Northport freshman Aiden Greenfield, won the 200-meter and 500 freestyle events, and was a member of the first-place 200 freestyle relay quartet. Photo by Bill Landon

By Bill Landon

Not fielding a single diver doesn’t faze the Northport boys swim team.

It hasn’t effected a single meet’s outcome yet either, as the Tigers edged previously undefeated Connetquot on the road Dec. 18, 93-90, for their fourth win of the season.

Being down 13 points before the first gun ever sounds has its challenges though, according Northport head coach Drew Modrov’s athletes though, especially when up against a strong swim team like the Thunderbirds have.
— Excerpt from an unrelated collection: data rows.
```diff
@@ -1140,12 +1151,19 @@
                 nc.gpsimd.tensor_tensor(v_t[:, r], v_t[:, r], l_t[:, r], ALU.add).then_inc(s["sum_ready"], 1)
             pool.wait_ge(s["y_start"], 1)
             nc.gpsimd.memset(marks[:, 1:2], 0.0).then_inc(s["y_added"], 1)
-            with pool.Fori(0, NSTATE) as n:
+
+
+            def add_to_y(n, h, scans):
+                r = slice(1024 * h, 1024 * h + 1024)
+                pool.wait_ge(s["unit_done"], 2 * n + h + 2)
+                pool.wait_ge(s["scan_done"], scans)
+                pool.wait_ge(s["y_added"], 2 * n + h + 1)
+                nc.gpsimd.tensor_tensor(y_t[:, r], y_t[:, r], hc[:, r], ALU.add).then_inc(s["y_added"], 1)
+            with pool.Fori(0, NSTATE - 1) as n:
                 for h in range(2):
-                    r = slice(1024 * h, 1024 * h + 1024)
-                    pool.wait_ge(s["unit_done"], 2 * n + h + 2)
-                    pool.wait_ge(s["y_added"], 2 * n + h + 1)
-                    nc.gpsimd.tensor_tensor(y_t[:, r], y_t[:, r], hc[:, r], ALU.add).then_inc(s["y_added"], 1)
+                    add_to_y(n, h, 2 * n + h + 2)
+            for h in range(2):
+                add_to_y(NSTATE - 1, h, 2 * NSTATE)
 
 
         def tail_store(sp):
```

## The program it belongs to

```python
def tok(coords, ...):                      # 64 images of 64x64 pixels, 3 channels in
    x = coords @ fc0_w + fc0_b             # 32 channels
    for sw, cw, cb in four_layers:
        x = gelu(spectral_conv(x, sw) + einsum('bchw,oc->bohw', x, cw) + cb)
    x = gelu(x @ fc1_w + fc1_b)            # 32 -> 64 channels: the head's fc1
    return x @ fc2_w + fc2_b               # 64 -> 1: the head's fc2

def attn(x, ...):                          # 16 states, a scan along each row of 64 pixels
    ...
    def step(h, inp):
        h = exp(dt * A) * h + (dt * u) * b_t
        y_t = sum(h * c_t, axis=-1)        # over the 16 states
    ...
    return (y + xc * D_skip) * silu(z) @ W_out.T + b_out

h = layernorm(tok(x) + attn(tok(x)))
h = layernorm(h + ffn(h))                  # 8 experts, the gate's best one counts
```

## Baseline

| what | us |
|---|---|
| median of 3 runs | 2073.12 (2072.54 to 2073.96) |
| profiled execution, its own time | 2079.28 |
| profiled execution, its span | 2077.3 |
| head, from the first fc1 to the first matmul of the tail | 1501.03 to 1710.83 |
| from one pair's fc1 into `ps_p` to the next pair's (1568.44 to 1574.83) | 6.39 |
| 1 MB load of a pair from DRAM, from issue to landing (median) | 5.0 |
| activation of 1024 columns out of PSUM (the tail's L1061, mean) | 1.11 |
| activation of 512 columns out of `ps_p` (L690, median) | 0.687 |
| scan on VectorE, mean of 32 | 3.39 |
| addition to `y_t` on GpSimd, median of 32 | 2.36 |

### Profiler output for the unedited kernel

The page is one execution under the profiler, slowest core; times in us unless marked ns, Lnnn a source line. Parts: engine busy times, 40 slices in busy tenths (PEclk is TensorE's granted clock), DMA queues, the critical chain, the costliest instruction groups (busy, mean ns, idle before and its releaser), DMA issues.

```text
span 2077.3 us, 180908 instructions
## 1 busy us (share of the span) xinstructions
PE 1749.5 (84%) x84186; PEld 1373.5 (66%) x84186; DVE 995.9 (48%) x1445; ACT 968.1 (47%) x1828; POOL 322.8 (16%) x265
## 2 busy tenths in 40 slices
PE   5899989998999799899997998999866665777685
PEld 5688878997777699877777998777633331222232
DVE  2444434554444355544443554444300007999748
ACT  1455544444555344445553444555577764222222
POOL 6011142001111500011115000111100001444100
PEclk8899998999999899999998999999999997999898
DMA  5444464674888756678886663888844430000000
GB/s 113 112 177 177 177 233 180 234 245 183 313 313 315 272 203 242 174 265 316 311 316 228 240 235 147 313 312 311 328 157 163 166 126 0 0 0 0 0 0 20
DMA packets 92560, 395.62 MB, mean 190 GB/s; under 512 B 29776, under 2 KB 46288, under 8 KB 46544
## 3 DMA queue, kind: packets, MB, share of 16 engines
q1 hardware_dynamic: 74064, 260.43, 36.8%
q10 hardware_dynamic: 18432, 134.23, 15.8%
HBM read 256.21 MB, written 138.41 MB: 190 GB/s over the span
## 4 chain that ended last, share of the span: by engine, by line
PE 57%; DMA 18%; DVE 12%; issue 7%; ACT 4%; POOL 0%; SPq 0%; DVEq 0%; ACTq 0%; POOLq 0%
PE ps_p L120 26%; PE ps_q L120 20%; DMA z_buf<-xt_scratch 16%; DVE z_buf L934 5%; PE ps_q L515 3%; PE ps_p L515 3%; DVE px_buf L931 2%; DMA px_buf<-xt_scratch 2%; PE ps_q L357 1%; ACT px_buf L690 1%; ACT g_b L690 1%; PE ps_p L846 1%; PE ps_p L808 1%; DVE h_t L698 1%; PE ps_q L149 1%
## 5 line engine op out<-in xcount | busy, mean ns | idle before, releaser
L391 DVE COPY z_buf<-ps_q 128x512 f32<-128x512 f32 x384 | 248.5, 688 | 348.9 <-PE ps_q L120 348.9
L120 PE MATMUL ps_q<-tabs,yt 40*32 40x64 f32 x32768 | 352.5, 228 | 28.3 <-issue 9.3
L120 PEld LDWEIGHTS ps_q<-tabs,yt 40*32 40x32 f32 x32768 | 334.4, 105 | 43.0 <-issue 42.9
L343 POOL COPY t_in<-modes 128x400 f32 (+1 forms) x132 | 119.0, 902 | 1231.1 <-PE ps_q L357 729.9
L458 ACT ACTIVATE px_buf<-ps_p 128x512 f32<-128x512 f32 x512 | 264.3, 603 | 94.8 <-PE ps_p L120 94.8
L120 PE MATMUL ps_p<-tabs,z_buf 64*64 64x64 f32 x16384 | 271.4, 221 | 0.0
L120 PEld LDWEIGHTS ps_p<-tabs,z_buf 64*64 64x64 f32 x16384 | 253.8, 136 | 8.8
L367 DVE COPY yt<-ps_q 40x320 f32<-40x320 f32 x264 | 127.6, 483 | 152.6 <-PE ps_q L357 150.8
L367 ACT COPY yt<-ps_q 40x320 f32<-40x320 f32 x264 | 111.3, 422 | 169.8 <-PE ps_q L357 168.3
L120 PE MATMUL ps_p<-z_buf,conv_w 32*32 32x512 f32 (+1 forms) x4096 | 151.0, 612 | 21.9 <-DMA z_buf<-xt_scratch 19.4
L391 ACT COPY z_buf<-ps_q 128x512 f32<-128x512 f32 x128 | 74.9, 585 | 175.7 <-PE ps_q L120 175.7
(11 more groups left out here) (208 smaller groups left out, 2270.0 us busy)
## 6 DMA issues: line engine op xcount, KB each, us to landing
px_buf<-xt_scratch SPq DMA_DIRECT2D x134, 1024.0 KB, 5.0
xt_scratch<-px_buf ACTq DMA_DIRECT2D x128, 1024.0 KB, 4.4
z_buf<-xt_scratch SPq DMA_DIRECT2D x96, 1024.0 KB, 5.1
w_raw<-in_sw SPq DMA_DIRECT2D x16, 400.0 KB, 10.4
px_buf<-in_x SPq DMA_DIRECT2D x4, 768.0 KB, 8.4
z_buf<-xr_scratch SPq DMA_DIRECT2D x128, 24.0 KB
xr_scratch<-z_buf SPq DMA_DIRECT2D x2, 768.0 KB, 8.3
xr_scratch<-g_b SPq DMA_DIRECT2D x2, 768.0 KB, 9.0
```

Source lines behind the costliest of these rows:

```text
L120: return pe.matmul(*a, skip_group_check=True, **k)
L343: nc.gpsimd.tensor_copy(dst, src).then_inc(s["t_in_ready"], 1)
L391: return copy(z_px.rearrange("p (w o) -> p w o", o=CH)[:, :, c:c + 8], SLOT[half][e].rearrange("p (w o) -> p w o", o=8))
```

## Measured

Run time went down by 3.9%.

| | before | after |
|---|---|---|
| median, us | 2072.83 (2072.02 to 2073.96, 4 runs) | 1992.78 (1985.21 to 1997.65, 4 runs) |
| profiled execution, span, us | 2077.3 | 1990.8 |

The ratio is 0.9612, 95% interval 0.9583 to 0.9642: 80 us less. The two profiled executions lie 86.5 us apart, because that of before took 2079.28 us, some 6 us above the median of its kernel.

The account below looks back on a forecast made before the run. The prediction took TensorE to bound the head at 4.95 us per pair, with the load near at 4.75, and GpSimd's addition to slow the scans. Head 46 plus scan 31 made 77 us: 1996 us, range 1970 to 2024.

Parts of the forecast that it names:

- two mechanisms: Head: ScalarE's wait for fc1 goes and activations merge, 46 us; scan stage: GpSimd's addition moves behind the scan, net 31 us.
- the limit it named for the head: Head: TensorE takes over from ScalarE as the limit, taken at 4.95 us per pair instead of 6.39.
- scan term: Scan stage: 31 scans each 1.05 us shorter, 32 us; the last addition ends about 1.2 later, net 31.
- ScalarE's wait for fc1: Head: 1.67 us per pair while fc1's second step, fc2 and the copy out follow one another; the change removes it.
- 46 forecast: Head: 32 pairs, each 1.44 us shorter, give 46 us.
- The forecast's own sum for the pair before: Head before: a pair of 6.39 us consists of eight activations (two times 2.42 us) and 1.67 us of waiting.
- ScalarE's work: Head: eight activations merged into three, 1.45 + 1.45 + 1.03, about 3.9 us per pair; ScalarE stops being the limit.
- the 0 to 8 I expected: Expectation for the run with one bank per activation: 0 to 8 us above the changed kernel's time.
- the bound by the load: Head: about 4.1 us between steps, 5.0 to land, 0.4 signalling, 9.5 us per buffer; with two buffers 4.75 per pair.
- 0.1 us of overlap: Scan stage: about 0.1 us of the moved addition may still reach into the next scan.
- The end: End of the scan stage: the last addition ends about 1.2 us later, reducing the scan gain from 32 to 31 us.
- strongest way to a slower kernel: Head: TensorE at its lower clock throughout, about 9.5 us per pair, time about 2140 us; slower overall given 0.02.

“Connetquot’s always a fierce team — we have kind of a rivalry with them — so we always know that when we come here it’s going to be a close meet,” the coach said. “It’s intense, and every point is going to matter. I’m just happy we came away with the win.”

The Greenfield brothers boasted big point totals for the Tigers.

Northport senior Zach Papsco clocked in with a state-qualifying time in the 100-meter butterfly, and was first to the block in the 100 breaststroke. Photo by Bill Landon

Senior Ethan Greenfield, along with 200-meter medley relay teammates Nick Millkey and Zach Papsco and Dylan Karpf, came in first with a state-qualifying time of 1 minute, 40.25 seconds. He added to Northport’s point total with a state-qualifying times of 22.05 in the 50 freestyle and 48.73 in the 100 freestyle.

“A lot of our guys came up big — Ethan Greenfield had a couple of best times in crucial wins,” Modrov said. “It was Ethan’s personal best in the 50 free.”

Freshman Aidan Greenfield, Ethan’s younger brother, won both the 200 and 500 freestyle events, and was a member of the first-place 200 freestyle relay quartet.

“I thought that the turning point was the 500 free — we went out and finished first and third, which dropped us even,” said Karpf, the only sophomore on the 200 medley relay. “And the last relay is what I thought really cemented it for us.”

Each member of the 200 medley also shined individually.

Papsco clocked in with a state-qualifying time of 53.57 in the 100 butterfly, and was first to hit the pad in the 100 breaststroke. Millkey won the 200 individual medley, and followed it up with a victory in the 100 backstroke, also stopping the clock with his own state championship time: 54.43.

Modrov said he was particularly impressed by the performances of his underclassmen, noting Aidan Greenfield and freshman Austin Neuf’s high placements.

“At the end we had a great swim from Austin Neuf, a freshman who took second place in the 100 breaststroke, and that put us over the edge and helped us win the meet,” the coach said.

After the holiday break Northport is back in action at Ward Melville Jan. 5. The meet is currently slated to begin at 4:30 p.m.